[Data items]

"""

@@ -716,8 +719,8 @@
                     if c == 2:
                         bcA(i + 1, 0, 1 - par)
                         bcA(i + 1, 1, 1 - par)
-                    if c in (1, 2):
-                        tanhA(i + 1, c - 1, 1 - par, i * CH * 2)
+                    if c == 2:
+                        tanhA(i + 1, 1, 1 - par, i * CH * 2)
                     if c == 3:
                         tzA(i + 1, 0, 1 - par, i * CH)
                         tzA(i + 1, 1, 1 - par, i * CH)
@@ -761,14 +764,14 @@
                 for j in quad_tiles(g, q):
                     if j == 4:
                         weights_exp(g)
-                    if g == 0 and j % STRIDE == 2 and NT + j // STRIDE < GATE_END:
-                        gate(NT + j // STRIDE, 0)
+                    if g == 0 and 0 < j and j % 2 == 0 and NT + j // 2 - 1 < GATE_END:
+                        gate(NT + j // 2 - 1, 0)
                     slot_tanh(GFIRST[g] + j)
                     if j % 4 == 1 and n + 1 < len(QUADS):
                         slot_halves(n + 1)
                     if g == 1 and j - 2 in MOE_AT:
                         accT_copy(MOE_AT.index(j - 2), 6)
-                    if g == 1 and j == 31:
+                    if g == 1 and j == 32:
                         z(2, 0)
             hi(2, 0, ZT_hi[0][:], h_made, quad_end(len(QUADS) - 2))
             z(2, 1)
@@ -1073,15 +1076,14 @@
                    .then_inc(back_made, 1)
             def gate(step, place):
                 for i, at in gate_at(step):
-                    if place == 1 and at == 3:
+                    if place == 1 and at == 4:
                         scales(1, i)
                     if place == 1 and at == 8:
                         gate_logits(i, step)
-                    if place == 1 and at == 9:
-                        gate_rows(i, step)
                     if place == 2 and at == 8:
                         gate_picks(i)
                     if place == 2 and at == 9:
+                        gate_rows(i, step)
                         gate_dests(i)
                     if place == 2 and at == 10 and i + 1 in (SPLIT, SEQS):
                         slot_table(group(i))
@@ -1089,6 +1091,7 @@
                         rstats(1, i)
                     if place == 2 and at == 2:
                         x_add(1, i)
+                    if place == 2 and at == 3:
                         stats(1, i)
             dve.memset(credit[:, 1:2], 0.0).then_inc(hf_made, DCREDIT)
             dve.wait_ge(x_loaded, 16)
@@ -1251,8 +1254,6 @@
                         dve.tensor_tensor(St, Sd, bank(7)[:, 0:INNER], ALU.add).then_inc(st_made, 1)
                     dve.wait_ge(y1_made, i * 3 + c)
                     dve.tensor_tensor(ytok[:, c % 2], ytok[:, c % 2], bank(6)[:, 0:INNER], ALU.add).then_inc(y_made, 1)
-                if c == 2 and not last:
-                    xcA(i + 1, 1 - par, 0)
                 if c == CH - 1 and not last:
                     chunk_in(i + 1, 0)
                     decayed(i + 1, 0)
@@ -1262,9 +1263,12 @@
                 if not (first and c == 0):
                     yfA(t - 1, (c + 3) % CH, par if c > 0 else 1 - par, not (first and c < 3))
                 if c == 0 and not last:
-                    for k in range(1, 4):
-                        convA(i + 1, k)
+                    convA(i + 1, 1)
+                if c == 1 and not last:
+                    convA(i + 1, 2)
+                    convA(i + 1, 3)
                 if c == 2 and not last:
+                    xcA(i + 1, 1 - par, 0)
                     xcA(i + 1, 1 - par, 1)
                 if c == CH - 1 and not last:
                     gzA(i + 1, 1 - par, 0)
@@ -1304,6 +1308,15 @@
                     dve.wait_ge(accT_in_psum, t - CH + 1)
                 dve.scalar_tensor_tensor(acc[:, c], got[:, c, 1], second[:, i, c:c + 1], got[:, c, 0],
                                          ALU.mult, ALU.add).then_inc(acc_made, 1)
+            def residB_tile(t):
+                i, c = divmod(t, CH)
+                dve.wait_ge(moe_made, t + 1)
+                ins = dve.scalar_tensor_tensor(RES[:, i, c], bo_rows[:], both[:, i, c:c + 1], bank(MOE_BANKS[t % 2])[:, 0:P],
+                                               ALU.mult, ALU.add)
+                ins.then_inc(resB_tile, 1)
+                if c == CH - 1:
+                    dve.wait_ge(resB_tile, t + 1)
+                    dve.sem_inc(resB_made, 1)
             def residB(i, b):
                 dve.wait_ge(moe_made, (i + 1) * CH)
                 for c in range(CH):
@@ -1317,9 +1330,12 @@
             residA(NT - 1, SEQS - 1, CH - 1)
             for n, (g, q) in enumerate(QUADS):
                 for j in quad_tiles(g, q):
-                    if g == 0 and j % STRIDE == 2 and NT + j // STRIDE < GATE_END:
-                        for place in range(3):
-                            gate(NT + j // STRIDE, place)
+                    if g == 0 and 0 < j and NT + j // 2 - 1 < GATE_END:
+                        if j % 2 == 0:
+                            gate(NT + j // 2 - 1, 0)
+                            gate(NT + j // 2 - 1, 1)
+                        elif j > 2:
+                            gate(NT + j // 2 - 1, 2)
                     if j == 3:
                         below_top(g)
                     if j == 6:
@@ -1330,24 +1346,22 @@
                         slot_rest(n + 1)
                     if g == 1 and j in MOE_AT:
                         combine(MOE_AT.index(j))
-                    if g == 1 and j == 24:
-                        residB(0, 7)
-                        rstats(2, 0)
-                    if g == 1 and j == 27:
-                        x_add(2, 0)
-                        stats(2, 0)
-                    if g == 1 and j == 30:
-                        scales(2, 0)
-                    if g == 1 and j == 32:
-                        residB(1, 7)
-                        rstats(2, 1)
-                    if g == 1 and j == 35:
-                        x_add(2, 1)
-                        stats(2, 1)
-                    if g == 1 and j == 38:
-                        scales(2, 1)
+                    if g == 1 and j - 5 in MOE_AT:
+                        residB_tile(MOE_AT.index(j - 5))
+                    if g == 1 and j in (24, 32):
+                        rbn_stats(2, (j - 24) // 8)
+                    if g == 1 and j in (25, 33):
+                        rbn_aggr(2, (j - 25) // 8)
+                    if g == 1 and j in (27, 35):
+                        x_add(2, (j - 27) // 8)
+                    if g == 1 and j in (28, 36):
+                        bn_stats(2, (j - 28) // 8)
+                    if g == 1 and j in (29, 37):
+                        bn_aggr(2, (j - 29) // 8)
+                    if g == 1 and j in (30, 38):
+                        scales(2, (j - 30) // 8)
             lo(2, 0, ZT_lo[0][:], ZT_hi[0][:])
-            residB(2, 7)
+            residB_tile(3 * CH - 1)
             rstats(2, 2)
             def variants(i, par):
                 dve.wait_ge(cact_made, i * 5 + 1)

"""
"""

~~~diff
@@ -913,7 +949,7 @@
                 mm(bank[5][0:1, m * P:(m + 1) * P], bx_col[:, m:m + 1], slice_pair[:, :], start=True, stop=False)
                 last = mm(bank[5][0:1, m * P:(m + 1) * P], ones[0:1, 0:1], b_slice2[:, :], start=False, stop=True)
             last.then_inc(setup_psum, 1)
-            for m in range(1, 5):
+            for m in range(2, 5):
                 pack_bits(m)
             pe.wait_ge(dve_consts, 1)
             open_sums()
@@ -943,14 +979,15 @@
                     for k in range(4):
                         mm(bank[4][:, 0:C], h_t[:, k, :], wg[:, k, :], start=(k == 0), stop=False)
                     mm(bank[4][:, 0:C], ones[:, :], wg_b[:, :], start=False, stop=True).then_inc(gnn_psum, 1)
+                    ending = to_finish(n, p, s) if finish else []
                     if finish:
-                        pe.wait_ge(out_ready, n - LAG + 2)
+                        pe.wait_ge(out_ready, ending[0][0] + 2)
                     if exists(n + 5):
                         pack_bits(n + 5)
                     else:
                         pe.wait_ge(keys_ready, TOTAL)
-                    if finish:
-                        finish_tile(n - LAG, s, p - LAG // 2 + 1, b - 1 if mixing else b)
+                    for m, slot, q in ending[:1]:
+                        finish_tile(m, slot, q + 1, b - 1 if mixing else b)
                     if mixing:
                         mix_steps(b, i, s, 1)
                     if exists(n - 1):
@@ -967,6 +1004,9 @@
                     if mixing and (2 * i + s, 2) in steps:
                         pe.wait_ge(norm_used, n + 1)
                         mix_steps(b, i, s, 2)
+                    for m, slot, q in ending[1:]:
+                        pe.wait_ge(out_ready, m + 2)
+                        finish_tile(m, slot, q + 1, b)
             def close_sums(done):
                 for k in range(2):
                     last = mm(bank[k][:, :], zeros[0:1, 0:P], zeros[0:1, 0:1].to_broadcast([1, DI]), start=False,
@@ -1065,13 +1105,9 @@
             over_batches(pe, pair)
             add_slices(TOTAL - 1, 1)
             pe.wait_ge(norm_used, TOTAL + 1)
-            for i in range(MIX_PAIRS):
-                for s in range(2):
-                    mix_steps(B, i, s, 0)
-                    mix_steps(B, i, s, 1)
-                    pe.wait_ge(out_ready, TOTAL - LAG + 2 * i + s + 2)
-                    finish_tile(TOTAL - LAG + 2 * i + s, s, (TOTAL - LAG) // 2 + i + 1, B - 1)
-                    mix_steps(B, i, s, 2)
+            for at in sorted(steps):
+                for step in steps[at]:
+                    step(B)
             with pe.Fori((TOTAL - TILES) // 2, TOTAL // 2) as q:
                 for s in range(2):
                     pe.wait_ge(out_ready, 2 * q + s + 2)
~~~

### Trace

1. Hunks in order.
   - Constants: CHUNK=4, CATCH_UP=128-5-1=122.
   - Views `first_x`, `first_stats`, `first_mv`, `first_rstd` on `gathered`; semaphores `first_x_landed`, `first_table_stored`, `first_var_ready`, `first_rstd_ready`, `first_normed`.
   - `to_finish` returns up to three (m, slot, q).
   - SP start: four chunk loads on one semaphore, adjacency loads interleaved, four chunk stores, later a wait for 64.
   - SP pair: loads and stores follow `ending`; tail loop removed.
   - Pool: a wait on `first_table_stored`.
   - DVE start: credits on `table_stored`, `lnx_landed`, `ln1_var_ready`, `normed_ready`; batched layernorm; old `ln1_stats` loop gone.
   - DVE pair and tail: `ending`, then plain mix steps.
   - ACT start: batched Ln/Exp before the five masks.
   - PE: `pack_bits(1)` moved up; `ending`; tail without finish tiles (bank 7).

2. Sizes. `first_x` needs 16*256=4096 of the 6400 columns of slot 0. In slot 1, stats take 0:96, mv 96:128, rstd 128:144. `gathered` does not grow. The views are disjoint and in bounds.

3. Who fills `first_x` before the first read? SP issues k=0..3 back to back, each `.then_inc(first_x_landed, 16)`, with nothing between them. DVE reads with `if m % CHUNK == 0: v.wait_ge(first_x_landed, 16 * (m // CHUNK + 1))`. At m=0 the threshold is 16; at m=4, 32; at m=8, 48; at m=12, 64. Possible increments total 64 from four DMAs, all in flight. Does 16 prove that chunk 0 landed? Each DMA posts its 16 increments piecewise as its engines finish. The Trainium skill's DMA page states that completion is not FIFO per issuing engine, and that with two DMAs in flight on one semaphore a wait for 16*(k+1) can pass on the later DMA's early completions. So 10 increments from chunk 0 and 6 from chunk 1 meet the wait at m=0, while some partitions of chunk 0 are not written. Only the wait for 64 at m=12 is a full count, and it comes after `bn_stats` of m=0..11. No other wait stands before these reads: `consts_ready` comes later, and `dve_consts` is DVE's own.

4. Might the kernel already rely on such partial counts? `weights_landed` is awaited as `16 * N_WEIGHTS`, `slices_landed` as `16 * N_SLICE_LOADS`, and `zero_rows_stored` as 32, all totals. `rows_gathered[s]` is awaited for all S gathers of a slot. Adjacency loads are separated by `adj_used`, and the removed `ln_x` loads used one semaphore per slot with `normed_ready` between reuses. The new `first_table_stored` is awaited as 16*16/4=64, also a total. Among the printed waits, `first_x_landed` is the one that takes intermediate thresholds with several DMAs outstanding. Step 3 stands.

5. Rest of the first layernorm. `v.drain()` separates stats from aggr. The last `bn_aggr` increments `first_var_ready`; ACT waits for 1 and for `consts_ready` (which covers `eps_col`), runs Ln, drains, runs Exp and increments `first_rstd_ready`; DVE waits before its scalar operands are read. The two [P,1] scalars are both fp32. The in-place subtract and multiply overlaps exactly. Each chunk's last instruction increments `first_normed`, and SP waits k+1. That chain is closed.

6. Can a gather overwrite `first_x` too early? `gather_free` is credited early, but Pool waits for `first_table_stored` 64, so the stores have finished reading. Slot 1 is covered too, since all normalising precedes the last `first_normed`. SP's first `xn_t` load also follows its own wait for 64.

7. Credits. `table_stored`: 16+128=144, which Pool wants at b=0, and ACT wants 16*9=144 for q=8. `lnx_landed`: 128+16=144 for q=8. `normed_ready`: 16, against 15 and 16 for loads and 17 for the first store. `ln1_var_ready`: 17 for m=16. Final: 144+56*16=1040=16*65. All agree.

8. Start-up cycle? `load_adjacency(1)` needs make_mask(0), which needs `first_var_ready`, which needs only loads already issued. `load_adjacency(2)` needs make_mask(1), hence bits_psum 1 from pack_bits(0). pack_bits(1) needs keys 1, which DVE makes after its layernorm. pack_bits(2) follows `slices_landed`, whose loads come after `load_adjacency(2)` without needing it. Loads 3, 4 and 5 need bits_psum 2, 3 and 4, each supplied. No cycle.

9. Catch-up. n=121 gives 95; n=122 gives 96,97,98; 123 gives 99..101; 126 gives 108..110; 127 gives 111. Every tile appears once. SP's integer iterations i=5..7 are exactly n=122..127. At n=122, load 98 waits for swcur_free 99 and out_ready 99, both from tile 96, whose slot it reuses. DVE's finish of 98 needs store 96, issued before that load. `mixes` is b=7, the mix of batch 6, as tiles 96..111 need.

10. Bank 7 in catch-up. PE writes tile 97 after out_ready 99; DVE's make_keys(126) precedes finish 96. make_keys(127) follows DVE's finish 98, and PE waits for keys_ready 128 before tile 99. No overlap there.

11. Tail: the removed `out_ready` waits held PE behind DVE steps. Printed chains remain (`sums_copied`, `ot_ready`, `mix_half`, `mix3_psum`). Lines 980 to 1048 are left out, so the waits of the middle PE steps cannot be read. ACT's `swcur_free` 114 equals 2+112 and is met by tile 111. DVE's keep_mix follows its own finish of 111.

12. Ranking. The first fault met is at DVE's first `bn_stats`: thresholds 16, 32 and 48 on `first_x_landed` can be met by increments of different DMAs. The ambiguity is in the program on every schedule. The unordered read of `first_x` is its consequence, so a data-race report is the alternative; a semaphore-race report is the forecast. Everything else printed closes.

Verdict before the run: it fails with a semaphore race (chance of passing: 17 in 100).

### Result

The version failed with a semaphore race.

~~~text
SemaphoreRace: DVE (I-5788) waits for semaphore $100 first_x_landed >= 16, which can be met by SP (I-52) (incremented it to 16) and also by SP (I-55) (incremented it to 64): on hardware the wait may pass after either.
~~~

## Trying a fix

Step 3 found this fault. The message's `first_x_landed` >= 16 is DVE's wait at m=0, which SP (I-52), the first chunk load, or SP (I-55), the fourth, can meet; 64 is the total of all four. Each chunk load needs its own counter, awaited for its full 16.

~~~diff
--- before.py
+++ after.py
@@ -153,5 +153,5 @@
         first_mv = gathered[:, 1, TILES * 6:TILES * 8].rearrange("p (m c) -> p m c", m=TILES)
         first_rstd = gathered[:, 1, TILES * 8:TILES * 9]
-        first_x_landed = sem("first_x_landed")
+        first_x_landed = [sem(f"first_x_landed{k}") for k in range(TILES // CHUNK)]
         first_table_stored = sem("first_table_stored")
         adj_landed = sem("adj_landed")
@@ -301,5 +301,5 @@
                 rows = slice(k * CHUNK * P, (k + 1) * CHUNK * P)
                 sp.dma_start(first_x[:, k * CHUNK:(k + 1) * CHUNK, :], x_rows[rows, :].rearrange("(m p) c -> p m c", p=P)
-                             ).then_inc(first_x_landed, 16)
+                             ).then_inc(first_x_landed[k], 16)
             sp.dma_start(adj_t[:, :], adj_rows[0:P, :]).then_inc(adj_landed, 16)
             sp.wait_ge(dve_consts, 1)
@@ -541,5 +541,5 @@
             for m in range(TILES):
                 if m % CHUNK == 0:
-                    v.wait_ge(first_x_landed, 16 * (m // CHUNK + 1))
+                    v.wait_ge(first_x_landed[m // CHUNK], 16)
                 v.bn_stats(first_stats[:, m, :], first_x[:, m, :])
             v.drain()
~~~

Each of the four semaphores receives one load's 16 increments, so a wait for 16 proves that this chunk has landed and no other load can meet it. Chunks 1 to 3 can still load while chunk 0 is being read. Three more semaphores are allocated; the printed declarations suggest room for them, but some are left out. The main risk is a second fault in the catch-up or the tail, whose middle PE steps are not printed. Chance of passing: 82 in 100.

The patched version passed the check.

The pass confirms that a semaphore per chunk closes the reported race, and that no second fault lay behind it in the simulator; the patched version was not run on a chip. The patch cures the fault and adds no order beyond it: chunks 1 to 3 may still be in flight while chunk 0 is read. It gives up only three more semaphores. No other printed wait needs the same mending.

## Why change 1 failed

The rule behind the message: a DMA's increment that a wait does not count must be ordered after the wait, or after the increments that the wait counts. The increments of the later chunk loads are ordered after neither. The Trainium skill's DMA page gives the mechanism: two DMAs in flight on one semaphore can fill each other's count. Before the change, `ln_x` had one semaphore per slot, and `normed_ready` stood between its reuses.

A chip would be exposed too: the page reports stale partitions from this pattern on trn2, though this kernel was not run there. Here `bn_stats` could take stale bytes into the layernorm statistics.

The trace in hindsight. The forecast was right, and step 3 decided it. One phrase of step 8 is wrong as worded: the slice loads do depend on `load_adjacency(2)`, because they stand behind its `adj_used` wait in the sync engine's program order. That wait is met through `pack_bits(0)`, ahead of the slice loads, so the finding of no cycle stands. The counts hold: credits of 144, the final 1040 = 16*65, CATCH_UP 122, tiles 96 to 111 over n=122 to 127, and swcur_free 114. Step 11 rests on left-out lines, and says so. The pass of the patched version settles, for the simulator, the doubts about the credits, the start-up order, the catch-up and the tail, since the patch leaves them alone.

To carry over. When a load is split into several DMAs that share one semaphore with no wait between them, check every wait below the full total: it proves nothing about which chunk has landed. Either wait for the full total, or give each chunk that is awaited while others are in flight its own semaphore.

"""

### What you need to do
All that is needed is the exact run of lines above from the line containing "144+56*16=1040=16*65. All agree." through the line containing "8. Start-up cycle?", both of them included.

### Answer for the task
7. Credits. `table_stored`: 16+128=144, which Pool wants at b=0, and ACT wants 16*9=144 for q=8. `lnx_landed`: 128+16=144 for q=8. `normed_ready`: 16, against 15 and 16 for loads and 17 for the first store. `ln1_var_ready`: 17 for m=16. Final: 144+56*16=1040=16*65. All agree.

8. Start-up cycle? `load_adjacency(1)` needs make_mask(0), which needs `first_var_ready`, which needs only loads already issued. `load_adjacency(2)` needs make_mask(1), hence bits_psum 1 from pack_bits(0). pack_bits(1) needs keys 1, which DVE makes after its layernorm. pack_bits(2) follows `slices_landed`, whose loads come after `load_adjacency(2)` without needing it. Loads 3, 4 and 5 need bits_psum 2, 3 and 4, each supplied. No cycle.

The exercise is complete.